#### Exercise goal
Your answer should be every line below that includes the word "beta".

#### Dataset entries
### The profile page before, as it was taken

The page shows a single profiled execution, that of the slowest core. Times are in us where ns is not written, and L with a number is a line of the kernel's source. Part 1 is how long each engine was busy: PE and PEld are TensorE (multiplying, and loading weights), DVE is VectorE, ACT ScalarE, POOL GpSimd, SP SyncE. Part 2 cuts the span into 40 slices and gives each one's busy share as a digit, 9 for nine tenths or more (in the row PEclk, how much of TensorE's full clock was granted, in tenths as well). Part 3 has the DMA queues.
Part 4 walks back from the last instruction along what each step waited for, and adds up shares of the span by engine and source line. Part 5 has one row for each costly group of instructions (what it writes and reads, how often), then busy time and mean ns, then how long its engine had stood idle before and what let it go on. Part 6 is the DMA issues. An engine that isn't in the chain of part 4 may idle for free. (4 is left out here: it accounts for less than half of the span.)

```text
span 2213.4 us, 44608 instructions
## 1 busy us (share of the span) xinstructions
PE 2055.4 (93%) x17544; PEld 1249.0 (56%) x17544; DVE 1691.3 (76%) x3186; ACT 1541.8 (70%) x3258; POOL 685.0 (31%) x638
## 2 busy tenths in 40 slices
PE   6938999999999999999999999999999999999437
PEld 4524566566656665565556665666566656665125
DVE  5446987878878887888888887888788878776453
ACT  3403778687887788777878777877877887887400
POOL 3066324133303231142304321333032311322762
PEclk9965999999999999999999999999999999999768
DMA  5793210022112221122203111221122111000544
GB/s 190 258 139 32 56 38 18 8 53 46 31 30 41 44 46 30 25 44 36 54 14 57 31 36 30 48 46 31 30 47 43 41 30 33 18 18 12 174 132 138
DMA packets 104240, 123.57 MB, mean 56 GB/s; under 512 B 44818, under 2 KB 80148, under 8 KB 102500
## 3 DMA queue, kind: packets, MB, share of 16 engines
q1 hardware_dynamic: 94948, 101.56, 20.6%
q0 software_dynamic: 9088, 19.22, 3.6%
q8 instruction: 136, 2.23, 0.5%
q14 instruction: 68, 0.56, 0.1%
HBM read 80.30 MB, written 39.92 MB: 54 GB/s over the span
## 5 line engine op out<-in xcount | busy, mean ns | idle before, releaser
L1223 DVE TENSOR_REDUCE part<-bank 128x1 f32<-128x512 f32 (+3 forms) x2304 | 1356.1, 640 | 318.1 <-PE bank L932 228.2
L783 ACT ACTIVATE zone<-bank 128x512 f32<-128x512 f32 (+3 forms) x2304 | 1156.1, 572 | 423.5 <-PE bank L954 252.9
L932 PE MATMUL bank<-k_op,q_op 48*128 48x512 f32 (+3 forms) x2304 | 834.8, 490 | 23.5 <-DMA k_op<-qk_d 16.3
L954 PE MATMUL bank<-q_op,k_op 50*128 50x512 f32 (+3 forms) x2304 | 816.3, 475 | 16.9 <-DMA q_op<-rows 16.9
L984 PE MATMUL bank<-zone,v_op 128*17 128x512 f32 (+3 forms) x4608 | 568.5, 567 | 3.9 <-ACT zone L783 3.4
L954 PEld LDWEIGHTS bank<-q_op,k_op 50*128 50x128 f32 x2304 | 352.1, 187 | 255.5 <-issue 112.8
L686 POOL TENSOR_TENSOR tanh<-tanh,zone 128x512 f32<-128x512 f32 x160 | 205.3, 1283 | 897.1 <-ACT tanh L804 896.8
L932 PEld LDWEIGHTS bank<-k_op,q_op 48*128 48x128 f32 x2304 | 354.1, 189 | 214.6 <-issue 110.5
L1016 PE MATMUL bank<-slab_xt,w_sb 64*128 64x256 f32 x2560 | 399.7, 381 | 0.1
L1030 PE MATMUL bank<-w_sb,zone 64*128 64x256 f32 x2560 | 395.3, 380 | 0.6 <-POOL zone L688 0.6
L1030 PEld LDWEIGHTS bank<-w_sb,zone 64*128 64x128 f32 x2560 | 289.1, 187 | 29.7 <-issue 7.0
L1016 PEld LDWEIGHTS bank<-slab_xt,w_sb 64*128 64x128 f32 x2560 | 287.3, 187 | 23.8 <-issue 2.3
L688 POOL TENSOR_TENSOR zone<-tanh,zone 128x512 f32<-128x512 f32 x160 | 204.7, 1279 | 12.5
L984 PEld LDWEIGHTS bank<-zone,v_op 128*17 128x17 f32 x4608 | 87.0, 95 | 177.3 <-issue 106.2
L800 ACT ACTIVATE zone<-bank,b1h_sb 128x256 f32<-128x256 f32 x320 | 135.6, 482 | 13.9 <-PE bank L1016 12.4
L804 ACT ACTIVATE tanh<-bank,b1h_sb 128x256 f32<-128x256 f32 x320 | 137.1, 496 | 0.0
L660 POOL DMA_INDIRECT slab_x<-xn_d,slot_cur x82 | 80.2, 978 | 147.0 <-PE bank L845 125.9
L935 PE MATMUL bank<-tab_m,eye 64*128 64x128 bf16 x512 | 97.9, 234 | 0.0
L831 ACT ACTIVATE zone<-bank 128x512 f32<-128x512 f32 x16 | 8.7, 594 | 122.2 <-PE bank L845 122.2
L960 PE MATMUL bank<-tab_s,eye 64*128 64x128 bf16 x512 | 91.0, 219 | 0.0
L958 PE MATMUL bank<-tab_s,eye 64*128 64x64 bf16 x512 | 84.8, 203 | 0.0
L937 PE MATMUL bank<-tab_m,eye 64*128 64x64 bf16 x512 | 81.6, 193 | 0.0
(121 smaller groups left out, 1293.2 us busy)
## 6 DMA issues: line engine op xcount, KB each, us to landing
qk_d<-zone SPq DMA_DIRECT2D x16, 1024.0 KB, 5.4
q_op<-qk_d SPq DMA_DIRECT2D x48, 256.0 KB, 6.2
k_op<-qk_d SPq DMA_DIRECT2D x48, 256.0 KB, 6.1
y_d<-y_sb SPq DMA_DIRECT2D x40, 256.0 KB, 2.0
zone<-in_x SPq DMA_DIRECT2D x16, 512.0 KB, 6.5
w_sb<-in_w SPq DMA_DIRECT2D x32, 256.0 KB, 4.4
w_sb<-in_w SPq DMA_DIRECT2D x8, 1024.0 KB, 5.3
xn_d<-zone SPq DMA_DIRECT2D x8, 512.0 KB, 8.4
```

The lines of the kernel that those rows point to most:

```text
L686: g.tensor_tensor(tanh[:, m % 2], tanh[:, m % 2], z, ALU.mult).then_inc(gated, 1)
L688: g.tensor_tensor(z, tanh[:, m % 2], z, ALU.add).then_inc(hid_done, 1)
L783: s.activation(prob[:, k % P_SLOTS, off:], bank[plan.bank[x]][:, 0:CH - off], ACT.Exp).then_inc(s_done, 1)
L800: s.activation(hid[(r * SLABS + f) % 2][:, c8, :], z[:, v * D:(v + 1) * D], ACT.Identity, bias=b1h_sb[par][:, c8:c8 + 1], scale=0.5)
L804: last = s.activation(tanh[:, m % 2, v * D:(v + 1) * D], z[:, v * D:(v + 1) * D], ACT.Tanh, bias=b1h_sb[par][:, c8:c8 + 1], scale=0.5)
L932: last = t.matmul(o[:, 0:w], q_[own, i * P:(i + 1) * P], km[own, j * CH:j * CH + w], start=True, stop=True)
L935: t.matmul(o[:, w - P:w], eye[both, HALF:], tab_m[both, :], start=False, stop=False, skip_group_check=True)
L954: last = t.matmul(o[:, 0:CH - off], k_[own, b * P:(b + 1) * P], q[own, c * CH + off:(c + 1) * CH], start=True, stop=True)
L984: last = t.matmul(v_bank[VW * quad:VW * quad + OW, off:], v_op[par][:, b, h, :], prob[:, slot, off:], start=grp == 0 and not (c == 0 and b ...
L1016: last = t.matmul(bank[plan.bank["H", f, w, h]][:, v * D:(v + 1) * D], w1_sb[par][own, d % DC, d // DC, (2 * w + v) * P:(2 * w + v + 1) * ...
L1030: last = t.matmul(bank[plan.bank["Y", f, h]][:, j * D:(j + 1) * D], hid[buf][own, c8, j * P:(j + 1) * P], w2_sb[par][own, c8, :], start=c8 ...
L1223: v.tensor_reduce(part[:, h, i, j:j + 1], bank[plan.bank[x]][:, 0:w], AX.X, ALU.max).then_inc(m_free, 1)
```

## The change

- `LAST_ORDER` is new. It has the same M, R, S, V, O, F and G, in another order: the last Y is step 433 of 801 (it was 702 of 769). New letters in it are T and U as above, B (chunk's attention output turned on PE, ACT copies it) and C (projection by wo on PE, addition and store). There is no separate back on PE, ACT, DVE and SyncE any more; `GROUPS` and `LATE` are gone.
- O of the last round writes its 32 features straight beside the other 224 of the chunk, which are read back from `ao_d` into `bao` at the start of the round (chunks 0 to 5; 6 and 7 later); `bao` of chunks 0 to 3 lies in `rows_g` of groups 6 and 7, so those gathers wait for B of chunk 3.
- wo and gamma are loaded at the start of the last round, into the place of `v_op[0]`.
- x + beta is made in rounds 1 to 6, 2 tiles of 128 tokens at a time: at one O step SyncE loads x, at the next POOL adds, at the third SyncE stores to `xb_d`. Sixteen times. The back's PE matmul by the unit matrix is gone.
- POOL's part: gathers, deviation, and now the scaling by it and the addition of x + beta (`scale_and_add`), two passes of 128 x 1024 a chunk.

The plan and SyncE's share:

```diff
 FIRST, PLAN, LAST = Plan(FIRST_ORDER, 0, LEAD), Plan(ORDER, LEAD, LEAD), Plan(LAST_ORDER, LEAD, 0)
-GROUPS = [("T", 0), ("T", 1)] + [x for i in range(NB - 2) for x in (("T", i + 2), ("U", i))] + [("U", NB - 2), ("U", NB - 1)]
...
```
...
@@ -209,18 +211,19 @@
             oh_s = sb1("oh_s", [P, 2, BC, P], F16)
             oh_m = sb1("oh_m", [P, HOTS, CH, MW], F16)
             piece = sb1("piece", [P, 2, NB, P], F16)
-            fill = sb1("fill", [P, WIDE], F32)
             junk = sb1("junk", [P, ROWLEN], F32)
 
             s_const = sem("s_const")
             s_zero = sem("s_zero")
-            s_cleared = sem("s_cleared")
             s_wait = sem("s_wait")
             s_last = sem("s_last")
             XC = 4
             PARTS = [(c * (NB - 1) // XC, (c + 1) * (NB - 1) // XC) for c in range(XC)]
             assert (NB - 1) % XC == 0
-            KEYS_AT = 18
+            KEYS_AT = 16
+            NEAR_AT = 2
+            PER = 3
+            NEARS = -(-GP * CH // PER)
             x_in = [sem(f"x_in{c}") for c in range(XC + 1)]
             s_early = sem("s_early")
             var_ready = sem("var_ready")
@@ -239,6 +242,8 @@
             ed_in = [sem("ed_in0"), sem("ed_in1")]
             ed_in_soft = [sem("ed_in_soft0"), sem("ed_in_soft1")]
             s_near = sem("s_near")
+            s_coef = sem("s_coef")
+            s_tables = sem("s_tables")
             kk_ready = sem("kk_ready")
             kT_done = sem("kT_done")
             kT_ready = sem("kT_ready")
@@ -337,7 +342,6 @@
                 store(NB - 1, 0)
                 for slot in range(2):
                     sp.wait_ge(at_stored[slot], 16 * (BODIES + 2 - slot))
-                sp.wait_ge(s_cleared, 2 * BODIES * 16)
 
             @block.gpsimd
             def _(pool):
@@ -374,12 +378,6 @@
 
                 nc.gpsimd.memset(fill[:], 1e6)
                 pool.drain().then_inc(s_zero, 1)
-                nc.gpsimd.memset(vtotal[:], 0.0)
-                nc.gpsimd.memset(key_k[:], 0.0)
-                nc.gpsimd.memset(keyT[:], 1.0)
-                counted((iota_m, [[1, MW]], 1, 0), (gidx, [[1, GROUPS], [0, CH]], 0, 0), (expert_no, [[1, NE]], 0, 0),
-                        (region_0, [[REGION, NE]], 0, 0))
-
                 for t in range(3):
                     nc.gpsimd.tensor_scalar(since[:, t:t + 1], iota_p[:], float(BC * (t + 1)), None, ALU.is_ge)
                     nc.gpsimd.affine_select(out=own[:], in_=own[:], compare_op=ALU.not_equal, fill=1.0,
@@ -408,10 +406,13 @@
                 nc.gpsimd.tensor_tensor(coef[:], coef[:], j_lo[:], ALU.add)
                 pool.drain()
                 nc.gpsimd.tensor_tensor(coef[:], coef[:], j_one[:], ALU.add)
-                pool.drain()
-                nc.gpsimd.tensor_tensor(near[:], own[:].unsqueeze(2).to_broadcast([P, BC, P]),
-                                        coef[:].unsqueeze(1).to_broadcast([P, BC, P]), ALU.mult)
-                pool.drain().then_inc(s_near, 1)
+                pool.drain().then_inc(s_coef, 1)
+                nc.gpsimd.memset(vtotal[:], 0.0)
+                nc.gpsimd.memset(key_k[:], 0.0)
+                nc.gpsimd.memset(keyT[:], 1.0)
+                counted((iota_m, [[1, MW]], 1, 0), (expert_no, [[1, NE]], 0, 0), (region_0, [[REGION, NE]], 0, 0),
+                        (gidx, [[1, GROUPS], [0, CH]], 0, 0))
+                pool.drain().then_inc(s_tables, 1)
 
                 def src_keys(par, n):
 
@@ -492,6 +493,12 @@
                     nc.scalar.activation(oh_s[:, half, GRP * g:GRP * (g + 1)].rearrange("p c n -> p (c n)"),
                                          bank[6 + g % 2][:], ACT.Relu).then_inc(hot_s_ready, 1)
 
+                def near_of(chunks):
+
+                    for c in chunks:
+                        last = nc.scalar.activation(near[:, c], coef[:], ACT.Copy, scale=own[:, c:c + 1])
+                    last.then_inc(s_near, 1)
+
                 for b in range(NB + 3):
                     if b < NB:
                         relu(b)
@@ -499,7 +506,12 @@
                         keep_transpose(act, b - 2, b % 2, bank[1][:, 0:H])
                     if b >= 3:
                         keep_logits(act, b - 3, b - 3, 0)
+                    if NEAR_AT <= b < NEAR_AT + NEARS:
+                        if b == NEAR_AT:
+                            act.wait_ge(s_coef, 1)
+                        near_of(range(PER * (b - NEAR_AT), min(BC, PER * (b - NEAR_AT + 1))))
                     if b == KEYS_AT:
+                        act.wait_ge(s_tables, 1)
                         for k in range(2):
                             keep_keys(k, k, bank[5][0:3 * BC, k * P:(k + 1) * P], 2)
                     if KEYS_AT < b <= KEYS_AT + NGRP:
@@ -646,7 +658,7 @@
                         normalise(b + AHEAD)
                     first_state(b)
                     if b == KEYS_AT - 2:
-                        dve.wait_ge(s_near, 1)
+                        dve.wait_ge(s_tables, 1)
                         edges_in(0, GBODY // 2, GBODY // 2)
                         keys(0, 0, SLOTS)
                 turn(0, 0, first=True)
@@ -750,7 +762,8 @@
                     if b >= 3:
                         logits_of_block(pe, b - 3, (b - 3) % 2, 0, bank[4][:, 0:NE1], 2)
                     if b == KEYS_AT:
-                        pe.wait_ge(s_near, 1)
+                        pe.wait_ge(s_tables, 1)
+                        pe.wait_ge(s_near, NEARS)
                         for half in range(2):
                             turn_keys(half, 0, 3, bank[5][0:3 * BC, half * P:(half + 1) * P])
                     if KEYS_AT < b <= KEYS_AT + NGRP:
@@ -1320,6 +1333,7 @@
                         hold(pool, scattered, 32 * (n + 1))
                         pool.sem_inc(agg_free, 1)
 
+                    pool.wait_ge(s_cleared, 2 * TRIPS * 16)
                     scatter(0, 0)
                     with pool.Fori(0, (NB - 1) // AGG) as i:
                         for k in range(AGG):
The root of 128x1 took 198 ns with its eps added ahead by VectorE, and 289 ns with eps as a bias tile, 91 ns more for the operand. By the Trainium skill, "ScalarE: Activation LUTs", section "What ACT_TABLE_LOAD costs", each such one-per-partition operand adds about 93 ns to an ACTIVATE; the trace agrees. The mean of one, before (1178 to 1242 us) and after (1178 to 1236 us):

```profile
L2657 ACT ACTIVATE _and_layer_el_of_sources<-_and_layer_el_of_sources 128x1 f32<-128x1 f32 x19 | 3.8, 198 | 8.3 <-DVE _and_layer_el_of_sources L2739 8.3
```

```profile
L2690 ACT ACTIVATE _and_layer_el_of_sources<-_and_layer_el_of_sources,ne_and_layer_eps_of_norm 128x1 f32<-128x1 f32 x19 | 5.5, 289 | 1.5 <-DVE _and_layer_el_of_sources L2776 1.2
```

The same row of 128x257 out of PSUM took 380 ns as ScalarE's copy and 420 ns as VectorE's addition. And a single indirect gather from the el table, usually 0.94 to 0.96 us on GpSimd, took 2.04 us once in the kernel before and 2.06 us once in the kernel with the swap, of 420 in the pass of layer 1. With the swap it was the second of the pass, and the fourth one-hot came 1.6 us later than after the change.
...
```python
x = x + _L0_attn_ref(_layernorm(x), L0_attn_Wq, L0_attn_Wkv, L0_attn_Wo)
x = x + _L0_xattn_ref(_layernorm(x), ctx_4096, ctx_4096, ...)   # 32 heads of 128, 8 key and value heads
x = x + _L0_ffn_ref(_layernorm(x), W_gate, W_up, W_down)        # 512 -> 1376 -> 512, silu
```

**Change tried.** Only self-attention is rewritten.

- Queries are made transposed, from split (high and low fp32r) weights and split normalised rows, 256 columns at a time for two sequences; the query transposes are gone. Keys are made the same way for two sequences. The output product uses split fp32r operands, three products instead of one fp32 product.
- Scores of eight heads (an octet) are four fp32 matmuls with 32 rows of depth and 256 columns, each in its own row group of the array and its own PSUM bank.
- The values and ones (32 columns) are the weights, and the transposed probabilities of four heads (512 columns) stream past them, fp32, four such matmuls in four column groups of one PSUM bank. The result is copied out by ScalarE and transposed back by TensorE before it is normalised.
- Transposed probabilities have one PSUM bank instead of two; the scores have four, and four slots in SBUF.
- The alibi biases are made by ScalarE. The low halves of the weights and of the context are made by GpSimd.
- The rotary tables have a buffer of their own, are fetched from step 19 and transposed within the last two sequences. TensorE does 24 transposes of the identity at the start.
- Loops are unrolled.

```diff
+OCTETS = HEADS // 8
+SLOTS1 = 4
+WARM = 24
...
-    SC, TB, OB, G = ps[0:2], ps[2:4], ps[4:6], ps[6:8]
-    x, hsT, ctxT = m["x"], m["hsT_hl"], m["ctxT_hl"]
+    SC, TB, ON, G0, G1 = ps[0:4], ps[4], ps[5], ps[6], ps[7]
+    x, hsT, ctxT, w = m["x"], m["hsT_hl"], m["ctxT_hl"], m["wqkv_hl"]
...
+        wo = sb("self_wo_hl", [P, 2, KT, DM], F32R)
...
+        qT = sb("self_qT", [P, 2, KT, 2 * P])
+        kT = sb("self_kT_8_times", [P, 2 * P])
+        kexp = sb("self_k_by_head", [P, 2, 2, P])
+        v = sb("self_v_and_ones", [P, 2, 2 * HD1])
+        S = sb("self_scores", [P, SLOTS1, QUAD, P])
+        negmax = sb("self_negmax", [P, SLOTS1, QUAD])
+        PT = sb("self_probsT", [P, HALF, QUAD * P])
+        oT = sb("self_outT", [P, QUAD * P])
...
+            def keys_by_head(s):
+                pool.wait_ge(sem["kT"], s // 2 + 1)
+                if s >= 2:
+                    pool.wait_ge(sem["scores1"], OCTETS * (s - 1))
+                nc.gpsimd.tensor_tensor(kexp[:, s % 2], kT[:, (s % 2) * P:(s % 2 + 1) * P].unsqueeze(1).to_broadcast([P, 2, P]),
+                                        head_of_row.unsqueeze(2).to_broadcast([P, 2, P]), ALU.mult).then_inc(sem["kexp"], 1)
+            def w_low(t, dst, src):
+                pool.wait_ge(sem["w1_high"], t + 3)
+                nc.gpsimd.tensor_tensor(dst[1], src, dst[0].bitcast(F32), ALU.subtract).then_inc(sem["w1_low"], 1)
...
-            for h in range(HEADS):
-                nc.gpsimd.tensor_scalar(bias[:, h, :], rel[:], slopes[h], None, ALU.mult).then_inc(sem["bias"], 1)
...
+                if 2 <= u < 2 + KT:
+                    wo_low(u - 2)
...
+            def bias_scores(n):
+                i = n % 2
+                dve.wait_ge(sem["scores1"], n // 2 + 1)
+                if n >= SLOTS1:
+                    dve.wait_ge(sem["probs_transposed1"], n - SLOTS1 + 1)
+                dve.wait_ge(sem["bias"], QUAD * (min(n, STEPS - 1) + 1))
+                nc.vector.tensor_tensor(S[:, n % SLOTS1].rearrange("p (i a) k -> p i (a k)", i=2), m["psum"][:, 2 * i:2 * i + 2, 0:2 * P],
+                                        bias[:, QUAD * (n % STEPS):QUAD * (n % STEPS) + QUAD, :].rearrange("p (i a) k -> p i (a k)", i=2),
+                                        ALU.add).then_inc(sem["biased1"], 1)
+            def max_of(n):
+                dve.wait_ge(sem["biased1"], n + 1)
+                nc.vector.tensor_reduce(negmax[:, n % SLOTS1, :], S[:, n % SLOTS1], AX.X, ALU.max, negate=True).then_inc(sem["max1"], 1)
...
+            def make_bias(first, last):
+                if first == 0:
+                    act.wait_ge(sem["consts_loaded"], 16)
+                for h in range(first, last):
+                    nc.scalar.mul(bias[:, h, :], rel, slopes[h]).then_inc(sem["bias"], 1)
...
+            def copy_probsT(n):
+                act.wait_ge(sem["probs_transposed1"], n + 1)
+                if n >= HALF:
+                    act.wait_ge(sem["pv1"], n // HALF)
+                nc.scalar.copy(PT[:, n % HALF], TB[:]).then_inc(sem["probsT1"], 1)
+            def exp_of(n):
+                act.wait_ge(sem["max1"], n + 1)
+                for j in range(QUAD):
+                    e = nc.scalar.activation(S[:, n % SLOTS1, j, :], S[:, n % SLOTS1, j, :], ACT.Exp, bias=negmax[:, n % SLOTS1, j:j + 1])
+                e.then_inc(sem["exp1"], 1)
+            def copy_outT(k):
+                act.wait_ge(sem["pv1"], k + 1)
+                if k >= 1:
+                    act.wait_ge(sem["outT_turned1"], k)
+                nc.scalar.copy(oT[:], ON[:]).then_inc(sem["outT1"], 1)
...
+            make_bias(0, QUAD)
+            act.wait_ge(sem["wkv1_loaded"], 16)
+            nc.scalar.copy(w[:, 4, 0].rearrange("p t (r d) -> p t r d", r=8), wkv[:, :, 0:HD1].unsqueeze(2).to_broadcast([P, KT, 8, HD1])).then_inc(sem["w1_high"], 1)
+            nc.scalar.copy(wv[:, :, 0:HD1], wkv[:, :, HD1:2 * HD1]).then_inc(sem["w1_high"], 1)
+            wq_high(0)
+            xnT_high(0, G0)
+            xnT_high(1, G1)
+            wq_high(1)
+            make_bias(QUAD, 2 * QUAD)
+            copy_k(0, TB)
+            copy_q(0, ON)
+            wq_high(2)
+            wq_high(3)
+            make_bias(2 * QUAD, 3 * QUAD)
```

#### Response below
- x + beta is made in rounds 1 to 6, 2 tiles of 128 tokens at a time: at one O step SyncE loads x, at the next POOL adds, at the third SyncE stores to `xb_d`. Sixteen times. The back's PE matmul by the unit matrix is gone.
- POOL's part: gathers, deviation, and now the scaling by it and the addition of x + beta (`scale_and_add`), two passes of 128 x 1024 a chunk.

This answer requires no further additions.